If animals are going to matter morally, then they must have the one right not to be property; if they are property,
they remain as things: 169.
If we agree that animals matter morally, we can no longer justify killing animals pursuant to our institutionalized
exploitation of them, irrespective of however supposedly “humane,” and we are obligated to be vegan: 169.
This view may appear to be radical, but we would see it as consistent with our widely shared view that it is wrong
to impose “unnecessary” suffering on animals if we did not assume the legitimacy of the property status of animals:
169–70.
Our moral “conflicts” with animals are, for the most part, of our own making: 170.
We have an obligation to care for domesticated animals now in existence, but we should stop causing more to
come into existence: 170.
There are those who claim that the Abolitionist position for which I argue would result in a bleak world because we
would no longer have the joy of interacting with animals, but this position neglects that our joy comes at a great
expense to animals and that our world would be enriched immeasurably by our no longer taking part in the
unspeakable violence and injustice of animal exploitation: 170–71.

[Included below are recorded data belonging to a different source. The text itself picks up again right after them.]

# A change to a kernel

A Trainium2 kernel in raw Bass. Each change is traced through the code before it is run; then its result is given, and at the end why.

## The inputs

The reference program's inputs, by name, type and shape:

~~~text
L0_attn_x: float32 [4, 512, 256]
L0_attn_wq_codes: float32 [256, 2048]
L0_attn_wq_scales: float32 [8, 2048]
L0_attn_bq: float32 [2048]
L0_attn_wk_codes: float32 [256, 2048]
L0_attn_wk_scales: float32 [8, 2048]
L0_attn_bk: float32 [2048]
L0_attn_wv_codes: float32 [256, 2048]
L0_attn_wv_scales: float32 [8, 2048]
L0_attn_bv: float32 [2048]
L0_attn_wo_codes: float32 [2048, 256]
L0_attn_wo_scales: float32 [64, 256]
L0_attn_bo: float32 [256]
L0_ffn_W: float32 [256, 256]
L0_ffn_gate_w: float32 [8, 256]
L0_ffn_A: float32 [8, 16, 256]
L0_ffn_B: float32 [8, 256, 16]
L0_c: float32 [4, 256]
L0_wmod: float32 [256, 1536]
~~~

If we stopped treating animals like things, we would no longer have the template that allows us to discriminate
against, commodify, and otherwise harm disfavored groups of humans whom we analogize to animals: 171.
There will still be conflicts between humans and nondomesticated animals, but we will view these conflicts in a
different way once we recognize that animal lives matter: 172.
An Abolitionist world would be anything but bleak and may also represent our best chance for avoiding climate
catastrophe and more pandemics and other zoonotic diseases as well as alleviating human hunger: 172.
It is extreme (in the sense of being extremely inconsistent) to maintain that animals have moral value and not be
vegan: 172.
It is not realistic to suggest that going on as we have will change the world for animals; the only realistic solution is
for the very large number of humans who believe that nonhumans matter morally to stop participating in their
exploitation. This would result in a dramatic decrease in demand for animal products and a shift in social discourse
from a focus on whether treatment is “humane” to whether use can be justified; it would also make possible more
meaningful political efforts: 173.
Those humans who value nonhumans morally but who are not yet vegan are the key to change and to the
revolution of the heart that is desperately needed: 173.